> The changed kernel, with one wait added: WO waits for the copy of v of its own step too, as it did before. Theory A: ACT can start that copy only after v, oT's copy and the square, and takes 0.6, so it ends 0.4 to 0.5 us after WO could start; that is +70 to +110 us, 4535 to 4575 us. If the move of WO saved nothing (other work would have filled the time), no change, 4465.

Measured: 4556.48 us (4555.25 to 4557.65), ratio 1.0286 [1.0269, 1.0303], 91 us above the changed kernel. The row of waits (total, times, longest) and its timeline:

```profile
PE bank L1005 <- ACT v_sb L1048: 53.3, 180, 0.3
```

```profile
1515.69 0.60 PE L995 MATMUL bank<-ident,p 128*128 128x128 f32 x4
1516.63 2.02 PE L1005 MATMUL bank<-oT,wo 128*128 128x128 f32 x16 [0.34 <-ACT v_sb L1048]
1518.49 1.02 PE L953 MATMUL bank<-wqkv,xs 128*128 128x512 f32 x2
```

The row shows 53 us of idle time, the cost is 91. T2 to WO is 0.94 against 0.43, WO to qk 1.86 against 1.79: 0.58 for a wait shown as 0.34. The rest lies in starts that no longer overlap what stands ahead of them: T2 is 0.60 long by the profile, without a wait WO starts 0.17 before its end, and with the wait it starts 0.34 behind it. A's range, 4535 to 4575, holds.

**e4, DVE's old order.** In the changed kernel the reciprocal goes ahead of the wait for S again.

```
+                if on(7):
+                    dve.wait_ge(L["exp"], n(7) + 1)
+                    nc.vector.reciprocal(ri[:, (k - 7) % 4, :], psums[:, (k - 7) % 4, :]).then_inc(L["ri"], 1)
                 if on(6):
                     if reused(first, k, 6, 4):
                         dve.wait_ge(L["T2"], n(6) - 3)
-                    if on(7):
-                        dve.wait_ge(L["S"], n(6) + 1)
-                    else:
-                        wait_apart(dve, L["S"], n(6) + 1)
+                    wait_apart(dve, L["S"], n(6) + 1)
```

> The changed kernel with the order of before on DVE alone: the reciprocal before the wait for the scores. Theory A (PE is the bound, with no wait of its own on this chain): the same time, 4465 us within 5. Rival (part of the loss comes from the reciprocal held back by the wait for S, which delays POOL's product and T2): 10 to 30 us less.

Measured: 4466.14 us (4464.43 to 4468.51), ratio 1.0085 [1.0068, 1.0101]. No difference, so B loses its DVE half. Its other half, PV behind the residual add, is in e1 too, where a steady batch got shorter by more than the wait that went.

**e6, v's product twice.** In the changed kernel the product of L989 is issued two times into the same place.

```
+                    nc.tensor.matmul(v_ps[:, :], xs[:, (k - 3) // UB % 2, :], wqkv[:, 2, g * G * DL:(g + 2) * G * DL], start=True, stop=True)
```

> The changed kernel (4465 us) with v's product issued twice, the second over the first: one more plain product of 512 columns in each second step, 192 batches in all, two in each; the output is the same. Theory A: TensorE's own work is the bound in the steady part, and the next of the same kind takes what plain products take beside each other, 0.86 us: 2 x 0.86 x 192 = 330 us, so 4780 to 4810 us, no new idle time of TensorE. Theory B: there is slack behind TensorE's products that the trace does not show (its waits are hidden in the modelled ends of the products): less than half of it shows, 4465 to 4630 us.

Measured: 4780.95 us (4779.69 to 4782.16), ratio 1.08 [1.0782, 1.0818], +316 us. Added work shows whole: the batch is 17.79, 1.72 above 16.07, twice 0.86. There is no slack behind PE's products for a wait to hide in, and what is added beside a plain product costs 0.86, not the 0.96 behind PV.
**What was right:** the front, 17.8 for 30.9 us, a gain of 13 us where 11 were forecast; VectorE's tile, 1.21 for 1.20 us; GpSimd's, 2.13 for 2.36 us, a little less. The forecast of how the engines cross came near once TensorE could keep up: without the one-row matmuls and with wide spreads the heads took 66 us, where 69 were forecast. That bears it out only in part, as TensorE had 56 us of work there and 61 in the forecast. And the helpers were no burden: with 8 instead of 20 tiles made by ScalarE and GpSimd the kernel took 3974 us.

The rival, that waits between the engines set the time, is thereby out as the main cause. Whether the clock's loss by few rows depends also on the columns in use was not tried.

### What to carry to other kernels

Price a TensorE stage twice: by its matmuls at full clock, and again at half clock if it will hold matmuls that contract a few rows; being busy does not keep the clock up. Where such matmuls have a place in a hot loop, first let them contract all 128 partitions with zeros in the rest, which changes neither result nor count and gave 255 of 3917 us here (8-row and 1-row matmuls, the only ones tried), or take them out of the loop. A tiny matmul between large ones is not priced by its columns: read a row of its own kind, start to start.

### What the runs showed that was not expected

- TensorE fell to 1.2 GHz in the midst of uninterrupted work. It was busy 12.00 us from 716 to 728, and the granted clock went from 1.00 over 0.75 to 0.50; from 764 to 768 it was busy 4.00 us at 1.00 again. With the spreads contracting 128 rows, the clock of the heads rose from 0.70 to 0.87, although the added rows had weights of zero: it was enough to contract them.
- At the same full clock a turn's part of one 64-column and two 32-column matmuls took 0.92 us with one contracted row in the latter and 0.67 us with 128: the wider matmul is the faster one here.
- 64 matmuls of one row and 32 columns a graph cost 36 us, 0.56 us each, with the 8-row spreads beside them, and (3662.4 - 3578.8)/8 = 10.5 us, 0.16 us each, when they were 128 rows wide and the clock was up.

...

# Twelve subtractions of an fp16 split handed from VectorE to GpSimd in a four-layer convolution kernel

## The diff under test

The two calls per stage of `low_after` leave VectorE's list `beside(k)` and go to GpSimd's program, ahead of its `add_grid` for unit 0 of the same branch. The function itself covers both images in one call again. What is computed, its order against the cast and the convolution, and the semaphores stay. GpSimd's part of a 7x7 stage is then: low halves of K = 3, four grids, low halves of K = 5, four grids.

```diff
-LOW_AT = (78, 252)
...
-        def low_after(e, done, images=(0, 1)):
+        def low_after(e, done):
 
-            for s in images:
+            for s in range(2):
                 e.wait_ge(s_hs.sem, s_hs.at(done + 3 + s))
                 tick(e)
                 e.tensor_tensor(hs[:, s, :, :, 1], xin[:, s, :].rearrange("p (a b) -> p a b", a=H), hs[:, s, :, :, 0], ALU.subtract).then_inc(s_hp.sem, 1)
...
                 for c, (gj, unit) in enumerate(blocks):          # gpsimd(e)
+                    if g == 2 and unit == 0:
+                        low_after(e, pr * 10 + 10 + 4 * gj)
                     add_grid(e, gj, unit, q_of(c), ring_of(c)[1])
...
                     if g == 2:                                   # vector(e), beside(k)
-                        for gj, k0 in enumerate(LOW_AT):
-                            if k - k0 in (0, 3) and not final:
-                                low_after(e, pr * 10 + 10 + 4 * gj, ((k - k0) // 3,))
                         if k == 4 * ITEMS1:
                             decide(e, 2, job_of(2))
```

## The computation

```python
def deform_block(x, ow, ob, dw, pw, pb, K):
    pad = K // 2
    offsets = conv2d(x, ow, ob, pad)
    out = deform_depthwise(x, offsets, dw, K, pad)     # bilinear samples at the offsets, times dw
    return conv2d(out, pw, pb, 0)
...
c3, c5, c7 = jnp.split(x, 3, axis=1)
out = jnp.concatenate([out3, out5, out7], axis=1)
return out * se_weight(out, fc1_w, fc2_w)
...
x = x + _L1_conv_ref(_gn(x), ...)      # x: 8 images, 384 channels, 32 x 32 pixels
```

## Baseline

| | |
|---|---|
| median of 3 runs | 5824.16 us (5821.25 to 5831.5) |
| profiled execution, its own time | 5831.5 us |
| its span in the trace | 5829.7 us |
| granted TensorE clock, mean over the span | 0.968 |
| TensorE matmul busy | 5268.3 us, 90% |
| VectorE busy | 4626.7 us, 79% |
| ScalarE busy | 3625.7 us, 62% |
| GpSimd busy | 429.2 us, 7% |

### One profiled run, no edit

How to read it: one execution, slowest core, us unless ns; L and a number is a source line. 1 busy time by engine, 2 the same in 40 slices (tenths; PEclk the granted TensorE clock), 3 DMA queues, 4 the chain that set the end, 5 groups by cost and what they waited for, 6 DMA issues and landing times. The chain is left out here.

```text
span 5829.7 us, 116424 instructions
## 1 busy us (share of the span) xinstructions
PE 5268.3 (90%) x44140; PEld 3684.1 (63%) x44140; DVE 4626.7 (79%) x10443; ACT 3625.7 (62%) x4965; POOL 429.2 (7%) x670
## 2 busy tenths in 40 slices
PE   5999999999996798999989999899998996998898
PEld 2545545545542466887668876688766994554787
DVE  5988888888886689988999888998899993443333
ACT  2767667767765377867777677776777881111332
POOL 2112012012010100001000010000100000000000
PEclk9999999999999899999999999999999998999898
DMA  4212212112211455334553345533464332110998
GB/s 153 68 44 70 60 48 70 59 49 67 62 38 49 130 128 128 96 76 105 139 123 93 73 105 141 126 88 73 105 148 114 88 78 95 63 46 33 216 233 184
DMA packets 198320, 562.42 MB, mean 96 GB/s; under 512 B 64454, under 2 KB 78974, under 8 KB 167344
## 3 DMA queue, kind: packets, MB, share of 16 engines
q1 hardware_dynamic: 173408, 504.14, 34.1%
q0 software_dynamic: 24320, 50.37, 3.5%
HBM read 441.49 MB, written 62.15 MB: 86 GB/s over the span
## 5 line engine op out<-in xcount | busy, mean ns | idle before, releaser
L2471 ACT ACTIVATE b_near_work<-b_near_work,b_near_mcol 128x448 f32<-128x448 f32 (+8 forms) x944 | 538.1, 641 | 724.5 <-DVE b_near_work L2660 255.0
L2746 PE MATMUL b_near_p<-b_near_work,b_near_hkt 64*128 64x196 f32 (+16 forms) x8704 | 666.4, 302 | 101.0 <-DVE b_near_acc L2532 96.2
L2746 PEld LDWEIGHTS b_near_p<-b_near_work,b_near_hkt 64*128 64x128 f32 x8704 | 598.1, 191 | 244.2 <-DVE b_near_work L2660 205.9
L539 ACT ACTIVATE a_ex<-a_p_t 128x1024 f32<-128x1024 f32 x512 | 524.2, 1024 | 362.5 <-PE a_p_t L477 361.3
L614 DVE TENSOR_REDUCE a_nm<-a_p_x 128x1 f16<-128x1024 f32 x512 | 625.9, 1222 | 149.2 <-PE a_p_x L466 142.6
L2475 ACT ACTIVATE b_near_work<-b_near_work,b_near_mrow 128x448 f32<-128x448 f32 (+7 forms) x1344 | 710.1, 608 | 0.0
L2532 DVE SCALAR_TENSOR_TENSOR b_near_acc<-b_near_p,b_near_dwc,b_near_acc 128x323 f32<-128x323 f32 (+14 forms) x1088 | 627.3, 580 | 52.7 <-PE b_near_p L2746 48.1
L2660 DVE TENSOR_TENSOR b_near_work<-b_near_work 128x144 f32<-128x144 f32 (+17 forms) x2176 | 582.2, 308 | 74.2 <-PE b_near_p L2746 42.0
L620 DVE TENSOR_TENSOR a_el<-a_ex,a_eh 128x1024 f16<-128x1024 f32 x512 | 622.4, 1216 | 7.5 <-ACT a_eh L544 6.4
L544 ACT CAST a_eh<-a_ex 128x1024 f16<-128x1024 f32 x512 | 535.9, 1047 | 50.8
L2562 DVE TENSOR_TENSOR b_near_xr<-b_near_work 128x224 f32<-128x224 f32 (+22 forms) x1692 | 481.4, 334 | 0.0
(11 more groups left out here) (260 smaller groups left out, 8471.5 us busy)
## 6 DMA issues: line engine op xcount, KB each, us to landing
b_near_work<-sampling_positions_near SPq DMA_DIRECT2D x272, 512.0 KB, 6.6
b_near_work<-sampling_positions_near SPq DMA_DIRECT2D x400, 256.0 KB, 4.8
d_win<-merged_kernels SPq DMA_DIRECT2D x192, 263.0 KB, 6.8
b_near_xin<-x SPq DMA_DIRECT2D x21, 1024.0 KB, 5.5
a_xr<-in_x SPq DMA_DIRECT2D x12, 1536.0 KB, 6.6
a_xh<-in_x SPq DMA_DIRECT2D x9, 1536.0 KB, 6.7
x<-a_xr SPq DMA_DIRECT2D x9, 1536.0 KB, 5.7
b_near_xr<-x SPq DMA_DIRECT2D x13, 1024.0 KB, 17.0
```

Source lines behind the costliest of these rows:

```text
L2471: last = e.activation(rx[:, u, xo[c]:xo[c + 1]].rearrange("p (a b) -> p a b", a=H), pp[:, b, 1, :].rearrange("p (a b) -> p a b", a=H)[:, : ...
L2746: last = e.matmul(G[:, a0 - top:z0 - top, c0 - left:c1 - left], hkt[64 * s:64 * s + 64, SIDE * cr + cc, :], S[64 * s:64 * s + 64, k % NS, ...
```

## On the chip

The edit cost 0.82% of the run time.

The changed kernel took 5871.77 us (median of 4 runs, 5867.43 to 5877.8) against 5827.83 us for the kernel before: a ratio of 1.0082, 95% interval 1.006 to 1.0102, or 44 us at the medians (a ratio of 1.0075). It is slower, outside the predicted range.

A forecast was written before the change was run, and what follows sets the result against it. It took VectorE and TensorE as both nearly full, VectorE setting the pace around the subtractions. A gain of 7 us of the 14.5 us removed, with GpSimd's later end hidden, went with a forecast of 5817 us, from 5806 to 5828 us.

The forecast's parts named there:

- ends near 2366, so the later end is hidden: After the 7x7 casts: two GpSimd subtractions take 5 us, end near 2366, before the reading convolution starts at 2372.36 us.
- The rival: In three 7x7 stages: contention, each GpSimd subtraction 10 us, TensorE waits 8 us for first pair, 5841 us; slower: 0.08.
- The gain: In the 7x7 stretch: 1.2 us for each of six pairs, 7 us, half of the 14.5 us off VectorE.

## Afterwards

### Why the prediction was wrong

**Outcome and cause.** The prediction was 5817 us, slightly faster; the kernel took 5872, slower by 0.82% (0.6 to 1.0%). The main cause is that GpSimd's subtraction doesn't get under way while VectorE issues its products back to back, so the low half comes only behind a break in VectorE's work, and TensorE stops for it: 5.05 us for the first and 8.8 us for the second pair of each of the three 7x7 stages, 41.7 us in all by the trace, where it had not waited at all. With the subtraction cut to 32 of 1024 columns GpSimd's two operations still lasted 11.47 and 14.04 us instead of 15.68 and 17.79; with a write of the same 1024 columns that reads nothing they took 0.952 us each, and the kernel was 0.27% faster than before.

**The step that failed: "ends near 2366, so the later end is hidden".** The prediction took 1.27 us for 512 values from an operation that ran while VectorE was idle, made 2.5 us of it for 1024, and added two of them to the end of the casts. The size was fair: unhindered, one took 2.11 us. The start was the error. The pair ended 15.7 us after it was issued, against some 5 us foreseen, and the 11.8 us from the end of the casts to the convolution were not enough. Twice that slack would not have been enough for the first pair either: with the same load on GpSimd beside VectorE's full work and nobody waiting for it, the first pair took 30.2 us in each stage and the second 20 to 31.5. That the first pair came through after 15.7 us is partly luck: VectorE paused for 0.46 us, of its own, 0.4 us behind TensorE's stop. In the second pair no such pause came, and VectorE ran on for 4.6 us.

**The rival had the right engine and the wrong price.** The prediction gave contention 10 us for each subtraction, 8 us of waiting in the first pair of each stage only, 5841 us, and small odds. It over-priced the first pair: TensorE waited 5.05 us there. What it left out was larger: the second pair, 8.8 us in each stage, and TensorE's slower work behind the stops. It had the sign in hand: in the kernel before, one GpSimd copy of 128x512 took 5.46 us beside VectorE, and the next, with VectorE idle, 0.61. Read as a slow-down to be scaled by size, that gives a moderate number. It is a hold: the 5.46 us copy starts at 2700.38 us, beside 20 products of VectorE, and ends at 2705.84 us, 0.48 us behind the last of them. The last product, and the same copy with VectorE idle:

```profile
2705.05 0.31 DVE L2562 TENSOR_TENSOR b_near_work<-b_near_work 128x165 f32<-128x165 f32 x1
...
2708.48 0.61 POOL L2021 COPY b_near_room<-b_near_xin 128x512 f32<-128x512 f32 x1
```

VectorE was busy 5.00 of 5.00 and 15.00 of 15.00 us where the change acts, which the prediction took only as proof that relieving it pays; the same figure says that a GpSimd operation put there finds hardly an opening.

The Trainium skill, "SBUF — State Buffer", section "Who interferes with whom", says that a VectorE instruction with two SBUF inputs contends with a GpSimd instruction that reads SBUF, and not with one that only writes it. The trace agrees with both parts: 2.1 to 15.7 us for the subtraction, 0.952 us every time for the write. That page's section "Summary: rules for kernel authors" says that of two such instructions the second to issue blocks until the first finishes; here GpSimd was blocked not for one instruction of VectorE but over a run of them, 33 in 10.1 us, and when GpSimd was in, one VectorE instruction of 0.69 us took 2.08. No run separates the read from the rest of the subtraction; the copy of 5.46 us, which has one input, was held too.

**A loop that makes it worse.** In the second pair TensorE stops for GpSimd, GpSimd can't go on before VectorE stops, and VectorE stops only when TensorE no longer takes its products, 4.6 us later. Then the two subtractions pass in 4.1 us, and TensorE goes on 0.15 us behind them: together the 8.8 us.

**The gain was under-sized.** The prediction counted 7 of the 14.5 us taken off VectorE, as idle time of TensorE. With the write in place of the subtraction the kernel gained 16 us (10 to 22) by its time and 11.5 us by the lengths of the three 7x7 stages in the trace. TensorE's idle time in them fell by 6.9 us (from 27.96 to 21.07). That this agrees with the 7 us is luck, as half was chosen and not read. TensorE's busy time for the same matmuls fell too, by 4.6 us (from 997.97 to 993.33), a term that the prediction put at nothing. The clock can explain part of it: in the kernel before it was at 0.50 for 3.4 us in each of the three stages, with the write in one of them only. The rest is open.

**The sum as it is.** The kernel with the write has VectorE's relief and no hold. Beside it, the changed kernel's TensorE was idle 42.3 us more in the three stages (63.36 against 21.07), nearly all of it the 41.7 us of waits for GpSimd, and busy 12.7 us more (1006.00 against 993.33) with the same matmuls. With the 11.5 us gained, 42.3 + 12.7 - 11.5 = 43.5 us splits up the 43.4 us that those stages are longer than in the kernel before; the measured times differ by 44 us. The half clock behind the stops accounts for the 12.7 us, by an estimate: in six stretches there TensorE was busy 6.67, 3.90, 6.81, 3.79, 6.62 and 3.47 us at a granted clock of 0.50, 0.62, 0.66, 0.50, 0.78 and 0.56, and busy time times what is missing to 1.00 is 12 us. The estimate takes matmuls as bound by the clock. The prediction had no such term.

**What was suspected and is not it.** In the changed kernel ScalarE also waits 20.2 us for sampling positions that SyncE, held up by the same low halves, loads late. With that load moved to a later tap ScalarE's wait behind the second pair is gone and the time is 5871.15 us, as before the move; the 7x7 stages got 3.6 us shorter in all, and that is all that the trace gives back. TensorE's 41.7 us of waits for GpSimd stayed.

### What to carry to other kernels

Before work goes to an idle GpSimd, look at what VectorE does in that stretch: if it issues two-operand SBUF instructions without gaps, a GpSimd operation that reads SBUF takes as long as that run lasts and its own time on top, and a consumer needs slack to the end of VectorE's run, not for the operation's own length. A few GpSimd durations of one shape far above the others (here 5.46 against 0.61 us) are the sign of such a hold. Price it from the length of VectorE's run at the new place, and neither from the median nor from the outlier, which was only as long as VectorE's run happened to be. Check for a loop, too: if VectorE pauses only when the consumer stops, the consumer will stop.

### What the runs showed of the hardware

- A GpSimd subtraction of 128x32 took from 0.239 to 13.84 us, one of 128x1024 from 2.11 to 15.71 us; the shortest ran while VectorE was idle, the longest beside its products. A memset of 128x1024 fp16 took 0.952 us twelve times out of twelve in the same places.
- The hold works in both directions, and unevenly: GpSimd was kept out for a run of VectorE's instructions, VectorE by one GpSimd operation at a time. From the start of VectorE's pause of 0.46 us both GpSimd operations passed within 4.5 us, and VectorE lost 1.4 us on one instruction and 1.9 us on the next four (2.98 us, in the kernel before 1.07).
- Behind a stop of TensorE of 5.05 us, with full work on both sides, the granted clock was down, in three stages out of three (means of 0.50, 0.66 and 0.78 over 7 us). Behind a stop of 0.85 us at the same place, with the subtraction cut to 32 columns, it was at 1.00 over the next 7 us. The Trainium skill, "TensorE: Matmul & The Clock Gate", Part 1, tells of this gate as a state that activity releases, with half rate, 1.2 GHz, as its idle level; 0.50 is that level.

→ What the exercise asks
From the material above, retype precisely the lines between the line holding "3625.7 us, 62% |" and the line holding "### One profiled run, no edit", inclusive, and nothing beyond them.

→ Task result
| ScalarE busy | 3625.7 us, 62% |
| GpSimd busy | 429.2 us, 7% |

### One profiled run, no edit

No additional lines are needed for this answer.